電炉を使うメーカーは稼働計画に柔軟性を持たせられる。生産量に応じた休止も容易だ。ただ同じ企業でも拠点により手がける品種が違い、GW中の稼働にバラつきがある。東京製鉄は宇都宮市、愛知県田原市、岡山県倉敷市などの各工場で状況は異なるが「全社的にはフル操業とはいえず、生産量は例年並みを保つ」(総務部)。
JFE条鋼は連休中、顧客の製品引き取りがないため各製造所とも一定の休止日を設け、工事などに当てている。
【ビール】需要コロナ前の5割 生産体制に余裕
ビール類(ビール、発泡酒、第三のビール)の需要は、新型コロナウイルス感染症のまん延防止等重点措置の全面解除で飲食店での酒類提供制限がなくなり、前年比では伸びているものの、コロナ禍前の19年比では5割程度とみられる。このためビール大手の生産体制には余裕がある。

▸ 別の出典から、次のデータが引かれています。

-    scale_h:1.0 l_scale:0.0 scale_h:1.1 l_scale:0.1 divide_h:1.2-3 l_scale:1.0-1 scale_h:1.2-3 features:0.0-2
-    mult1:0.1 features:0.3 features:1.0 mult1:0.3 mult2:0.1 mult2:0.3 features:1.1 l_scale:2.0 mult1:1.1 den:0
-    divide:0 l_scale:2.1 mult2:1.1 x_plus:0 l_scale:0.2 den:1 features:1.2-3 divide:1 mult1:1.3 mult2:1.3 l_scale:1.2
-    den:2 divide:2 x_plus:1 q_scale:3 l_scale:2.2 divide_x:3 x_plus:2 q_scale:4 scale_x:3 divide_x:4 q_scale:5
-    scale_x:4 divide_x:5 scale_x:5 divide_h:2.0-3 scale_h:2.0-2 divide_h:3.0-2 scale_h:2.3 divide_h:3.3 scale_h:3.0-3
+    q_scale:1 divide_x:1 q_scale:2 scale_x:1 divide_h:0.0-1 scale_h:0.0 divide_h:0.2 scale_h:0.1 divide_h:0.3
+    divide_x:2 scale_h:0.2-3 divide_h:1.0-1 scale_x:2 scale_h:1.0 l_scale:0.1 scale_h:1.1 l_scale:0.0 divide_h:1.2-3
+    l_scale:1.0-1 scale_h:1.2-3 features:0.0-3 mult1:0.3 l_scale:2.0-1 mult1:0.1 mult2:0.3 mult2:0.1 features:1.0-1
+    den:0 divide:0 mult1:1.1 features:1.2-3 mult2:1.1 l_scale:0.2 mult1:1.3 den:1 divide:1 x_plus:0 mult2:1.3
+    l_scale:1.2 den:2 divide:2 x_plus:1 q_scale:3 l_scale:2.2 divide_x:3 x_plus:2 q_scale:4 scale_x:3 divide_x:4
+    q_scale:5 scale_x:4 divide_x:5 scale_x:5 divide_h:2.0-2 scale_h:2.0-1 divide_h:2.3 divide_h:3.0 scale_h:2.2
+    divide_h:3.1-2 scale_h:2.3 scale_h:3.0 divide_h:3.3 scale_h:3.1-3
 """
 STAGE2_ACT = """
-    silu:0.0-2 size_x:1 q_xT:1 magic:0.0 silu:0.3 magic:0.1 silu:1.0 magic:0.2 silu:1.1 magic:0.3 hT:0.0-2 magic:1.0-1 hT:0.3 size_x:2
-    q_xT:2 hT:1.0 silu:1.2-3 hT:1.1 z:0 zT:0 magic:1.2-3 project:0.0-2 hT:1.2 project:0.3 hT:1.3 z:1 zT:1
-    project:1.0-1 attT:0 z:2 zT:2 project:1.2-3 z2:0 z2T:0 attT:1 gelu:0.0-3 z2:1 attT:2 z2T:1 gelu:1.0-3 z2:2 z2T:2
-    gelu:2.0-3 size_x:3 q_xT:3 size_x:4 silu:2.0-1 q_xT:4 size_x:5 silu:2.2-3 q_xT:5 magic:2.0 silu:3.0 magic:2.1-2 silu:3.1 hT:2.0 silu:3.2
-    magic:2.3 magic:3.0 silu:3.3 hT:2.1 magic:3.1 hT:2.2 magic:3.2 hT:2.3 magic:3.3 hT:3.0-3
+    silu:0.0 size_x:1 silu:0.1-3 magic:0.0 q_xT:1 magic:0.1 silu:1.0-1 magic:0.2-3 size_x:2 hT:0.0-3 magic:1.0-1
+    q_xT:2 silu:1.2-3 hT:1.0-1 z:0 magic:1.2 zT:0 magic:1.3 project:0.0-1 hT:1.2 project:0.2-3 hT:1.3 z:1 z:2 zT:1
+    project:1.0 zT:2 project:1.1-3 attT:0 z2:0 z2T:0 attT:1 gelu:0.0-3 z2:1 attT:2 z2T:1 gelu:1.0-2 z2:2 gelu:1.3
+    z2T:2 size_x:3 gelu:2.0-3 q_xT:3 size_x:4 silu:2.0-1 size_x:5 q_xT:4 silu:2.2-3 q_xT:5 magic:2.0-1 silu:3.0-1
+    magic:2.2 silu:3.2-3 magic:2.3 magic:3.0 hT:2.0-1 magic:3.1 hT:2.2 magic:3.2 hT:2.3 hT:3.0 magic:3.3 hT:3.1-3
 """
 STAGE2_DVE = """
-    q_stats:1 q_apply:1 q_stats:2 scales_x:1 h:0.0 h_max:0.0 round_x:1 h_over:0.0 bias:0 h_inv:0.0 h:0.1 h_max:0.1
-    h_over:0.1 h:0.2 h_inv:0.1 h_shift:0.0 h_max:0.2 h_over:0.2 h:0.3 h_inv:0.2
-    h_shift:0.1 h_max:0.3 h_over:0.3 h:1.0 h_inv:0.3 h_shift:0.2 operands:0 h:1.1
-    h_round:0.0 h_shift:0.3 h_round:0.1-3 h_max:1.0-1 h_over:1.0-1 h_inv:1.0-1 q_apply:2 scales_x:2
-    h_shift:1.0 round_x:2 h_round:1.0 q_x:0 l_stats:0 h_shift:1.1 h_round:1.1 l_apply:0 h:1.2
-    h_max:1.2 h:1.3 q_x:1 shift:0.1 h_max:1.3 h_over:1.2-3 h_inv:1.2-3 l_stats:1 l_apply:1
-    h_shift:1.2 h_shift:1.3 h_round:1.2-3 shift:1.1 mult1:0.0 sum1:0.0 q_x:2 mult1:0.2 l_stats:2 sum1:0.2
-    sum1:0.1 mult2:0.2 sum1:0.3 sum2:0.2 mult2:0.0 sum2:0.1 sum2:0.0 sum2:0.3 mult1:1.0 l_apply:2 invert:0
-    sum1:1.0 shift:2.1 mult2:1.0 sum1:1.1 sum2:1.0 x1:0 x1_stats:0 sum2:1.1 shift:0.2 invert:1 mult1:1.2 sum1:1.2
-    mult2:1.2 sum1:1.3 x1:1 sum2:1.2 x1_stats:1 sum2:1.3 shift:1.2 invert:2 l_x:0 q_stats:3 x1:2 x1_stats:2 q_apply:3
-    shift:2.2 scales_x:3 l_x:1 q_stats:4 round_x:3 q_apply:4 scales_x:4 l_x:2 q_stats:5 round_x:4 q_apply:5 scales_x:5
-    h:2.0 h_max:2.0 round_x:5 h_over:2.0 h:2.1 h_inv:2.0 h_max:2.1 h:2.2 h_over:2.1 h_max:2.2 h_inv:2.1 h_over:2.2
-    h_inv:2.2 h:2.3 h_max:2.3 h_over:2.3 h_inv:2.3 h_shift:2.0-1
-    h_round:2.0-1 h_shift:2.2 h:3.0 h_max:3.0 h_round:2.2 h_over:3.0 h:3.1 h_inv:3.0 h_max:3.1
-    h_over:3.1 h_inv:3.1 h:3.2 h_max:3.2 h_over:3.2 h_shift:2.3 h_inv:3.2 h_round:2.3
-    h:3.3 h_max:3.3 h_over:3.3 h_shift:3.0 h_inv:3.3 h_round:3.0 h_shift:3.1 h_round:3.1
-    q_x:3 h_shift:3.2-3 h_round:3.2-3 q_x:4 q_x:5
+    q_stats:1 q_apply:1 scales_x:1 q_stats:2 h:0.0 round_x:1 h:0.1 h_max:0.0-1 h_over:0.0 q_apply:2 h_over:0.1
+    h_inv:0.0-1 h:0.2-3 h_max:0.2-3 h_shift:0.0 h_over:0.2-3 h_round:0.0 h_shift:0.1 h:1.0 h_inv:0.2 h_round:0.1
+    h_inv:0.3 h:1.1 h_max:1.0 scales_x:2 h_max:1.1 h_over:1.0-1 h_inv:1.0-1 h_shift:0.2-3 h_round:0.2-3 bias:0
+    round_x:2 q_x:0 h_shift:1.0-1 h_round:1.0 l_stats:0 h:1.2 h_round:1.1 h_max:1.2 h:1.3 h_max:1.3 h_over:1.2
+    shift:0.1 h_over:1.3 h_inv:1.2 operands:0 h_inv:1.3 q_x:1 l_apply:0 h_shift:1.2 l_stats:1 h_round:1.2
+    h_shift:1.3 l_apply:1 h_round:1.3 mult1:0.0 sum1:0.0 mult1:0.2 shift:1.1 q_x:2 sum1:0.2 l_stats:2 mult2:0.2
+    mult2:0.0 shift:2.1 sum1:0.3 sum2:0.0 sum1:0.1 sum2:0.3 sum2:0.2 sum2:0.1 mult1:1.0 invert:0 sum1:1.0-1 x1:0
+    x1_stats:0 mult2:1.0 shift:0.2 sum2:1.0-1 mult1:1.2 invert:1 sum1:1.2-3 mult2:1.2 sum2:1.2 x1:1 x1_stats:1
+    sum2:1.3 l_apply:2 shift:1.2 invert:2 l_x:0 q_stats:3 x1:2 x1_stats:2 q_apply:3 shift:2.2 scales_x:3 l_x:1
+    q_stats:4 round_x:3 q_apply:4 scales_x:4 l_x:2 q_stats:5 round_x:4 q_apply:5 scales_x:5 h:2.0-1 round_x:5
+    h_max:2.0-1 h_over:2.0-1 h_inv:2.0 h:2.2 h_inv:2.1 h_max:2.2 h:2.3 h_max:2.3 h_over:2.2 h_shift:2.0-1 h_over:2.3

キリンビールは年初に年間稼働計画を立てている。国内にある9工場のうち、主力の取手工場(茨城県取手市)では25―30日、5月2―5日に稼働し、5月1、6、7、8日は休日となる予定だ。
アサヒビールの国内にある8工場は、基本的には暦通りの稼働となる。ただ、各工場でGW期間中1日ずつ、生産調整のため稼働日を設けている。稼働日に生産するかどうかは、需給をみながら各工場で判断する。
サッポロビールは夏季の需要期に備え、GW期間中も工場ごとに休日と稼働日を組み合わせ生産量を確保している。